Is it also time for college tuition reform?


Am I suggesting pouring more money into Pell grants and other financial support for worthy students? Quite the contrary.


Columnist Jeff Jacoby of the Boston Globe suggests today that government programs designed to help people afford college may, in fact, be the root cause of skyrocketing college tuition.


In addition to Pell Grants, Jacoby notes, there are Federal Supplemental Education Opportunity grants and Federal Work-Study jobs, as well as Perkins Loans, Family Education Loans, Direct Student Loans, and Stafford (or Guaranteed) Student Loans. Jacoby reports that the price tag for all these grants and others to supposedly help worthy students will amount to more than $73 billion this year. There are also tuition credits and deductions included in the tax code.


Maybe we’d be better off with less “help” from Uncle Sam:
 
“And the result of this energetic government campaign to hold down the cost of a college education? The cost of a college education is skyrocketing — and has been for years.


“Tuition and fees were up 10.5 percent at state colleges and universities last year. The year before that, they were up 14 percent. Every year for nearly a quarter-century — since before most of today’s college students were born — higher education costs have raced ahead of inflation. And far from slowing this runaway train, government aid serves only to stoke the engine.

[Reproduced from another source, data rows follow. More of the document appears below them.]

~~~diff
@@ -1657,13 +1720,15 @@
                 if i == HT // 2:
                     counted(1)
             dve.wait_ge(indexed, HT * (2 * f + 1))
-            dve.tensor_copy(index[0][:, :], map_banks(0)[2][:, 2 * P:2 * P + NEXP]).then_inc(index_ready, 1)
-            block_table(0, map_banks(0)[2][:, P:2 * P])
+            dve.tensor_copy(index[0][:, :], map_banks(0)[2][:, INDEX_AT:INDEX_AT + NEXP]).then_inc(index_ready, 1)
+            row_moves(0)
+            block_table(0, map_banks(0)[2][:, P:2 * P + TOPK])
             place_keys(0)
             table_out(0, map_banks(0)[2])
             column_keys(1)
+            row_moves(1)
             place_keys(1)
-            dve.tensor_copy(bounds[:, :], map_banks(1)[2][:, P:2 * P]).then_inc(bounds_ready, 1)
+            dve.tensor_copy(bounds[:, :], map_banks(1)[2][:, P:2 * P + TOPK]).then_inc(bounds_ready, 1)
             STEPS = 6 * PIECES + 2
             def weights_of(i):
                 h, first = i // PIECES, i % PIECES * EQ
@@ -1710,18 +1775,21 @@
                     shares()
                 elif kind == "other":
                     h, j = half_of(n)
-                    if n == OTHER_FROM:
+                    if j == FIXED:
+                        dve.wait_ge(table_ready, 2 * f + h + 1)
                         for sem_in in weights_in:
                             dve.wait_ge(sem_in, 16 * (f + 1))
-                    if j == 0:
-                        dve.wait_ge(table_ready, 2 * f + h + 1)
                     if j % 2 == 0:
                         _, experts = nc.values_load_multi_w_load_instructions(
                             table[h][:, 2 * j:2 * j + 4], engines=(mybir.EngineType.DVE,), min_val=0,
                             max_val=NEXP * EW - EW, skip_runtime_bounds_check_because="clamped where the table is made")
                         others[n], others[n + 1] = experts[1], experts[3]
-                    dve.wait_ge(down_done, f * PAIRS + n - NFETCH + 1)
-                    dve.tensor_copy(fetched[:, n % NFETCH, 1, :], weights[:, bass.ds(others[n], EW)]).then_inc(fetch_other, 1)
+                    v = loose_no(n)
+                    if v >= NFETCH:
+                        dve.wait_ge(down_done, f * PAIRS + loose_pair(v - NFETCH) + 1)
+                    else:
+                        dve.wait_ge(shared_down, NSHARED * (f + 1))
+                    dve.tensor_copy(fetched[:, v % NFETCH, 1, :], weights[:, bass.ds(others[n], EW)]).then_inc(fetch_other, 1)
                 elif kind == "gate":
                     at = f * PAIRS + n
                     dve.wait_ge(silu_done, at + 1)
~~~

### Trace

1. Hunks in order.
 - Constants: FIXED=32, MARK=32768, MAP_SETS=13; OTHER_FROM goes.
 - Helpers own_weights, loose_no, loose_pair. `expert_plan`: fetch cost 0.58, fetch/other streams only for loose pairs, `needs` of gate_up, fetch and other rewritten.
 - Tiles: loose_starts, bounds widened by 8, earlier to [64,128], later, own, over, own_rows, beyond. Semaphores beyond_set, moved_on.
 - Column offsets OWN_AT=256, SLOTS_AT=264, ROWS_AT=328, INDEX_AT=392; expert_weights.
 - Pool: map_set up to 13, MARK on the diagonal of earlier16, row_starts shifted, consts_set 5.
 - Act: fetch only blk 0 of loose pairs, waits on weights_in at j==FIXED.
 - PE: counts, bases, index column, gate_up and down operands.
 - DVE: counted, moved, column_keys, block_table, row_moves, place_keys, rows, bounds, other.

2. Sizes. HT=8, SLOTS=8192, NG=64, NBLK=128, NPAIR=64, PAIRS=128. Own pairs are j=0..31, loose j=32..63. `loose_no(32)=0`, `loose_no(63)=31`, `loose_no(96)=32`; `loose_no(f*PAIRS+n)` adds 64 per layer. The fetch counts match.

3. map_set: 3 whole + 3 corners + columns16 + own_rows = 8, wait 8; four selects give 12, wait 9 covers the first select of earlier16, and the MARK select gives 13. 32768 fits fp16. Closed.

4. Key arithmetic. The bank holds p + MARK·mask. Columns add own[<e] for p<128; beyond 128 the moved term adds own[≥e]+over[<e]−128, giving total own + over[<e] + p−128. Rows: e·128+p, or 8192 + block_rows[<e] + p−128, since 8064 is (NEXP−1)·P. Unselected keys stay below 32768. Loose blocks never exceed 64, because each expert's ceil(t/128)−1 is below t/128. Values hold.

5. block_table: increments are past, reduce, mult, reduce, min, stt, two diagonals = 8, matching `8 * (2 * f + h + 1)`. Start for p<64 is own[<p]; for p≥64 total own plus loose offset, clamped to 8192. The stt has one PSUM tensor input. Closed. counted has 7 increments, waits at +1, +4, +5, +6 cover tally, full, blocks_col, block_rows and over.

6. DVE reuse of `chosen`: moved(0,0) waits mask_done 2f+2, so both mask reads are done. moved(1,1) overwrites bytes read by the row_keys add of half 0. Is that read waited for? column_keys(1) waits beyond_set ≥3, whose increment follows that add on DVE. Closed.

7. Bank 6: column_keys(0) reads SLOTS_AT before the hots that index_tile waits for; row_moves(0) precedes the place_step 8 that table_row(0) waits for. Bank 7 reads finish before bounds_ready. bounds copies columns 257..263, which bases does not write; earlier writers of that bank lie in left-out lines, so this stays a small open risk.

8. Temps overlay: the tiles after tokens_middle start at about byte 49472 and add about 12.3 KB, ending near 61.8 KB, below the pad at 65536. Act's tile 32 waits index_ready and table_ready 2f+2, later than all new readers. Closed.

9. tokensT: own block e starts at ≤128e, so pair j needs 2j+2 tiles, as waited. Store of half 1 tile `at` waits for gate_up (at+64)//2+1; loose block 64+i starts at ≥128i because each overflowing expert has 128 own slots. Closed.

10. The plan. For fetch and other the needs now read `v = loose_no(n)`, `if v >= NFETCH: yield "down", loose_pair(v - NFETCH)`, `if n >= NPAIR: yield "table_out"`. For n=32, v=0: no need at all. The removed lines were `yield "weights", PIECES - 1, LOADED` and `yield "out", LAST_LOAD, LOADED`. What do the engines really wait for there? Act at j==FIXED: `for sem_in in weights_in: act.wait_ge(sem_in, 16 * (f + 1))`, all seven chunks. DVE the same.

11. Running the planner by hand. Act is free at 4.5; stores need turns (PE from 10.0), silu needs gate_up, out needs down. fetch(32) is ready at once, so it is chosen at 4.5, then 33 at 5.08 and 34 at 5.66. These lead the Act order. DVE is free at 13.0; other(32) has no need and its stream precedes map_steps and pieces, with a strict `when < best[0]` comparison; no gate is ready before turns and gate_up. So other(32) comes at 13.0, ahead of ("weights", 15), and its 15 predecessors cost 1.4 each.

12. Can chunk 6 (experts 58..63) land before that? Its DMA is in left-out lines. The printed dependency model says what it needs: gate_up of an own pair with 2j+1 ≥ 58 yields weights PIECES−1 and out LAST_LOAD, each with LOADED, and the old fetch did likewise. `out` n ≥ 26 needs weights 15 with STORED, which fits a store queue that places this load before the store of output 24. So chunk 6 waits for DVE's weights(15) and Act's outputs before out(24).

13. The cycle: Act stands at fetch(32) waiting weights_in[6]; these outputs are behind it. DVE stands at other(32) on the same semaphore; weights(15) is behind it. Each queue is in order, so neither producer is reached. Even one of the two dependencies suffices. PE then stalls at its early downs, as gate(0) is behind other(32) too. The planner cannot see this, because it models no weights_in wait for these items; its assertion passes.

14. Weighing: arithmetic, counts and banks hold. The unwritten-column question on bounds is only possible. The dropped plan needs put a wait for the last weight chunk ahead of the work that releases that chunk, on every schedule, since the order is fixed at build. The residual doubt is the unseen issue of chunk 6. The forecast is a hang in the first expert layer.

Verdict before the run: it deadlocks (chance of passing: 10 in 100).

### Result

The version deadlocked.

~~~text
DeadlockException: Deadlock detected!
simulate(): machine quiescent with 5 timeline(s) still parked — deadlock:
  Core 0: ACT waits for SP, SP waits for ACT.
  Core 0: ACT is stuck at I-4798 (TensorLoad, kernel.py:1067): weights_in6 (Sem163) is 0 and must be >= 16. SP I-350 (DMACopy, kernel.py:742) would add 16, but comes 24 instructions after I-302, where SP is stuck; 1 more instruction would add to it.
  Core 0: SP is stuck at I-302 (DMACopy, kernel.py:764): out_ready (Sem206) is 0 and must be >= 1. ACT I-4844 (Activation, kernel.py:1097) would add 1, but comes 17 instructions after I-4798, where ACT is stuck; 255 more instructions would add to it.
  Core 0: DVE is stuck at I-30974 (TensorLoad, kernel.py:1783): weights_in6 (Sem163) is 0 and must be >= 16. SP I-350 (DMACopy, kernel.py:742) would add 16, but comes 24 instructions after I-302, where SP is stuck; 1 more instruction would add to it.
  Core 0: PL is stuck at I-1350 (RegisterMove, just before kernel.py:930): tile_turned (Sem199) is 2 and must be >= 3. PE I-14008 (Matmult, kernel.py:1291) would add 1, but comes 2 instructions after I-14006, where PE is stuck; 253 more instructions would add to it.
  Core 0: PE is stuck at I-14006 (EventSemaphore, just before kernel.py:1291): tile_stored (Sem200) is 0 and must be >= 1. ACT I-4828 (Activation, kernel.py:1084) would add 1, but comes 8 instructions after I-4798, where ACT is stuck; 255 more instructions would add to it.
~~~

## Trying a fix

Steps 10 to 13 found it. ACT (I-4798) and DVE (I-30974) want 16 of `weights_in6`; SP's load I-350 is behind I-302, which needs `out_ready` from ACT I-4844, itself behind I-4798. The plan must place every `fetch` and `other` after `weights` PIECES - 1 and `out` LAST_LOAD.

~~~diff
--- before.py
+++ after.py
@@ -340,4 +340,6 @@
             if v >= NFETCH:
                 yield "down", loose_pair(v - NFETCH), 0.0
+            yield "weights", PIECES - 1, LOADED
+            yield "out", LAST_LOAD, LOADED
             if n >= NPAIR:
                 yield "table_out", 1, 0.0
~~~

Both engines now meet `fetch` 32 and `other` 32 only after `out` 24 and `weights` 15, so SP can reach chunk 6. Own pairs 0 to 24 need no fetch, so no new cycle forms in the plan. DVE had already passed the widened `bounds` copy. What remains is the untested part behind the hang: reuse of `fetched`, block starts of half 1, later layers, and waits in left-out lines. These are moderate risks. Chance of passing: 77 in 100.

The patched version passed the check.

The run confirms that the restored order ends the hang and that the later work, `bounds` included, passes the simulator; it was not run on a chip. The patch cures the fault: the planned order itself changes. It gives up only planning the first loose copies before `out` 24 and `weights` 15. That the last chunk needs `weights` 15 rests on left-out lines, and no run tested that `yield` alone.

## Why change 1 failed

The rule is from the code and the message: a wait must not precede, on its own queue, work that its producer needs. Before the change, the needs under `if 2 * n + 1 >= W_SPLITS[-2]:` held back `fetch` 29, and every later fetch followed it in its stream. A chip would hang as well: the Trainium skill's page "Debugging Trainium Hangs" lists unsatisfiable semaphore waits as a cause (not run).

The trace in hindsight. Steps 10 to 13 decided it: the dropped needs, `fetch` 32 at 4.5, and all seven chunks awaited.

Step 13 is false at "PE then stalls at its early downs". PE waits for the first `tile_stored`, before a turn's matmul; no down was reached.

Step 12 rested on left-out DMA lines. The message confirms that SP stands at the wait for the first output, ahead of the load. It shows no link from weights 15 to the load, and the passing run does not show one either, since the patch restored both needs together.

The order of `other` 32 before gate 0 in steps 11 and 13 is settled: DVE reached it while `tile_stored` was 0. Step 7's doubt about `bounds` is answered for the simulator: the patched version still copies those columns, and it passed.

“How could it do otherwise? Every dollar that Washington generates in student aid is another dollar that colleges and universities have an incentive to harvest, either by raising their sticker price or reducing the financial aid they offer from their own funds. Higher Education Act funds ’are seen by colleges and universities as money that is there for the taking,’ observes Peter Wood, a professor at Boston University. ’Tuition is set high enough to capture those funds and whatever else we think can be extracted from parents. Perhaps there are college administrators who don’t see federal student aid in quite this way, but I haven’t met them.’ In 10 years of attending committee meetings on the university’s annual tuition adjustment, says Wood, ’the only real question was, “How much can we get away with?”’”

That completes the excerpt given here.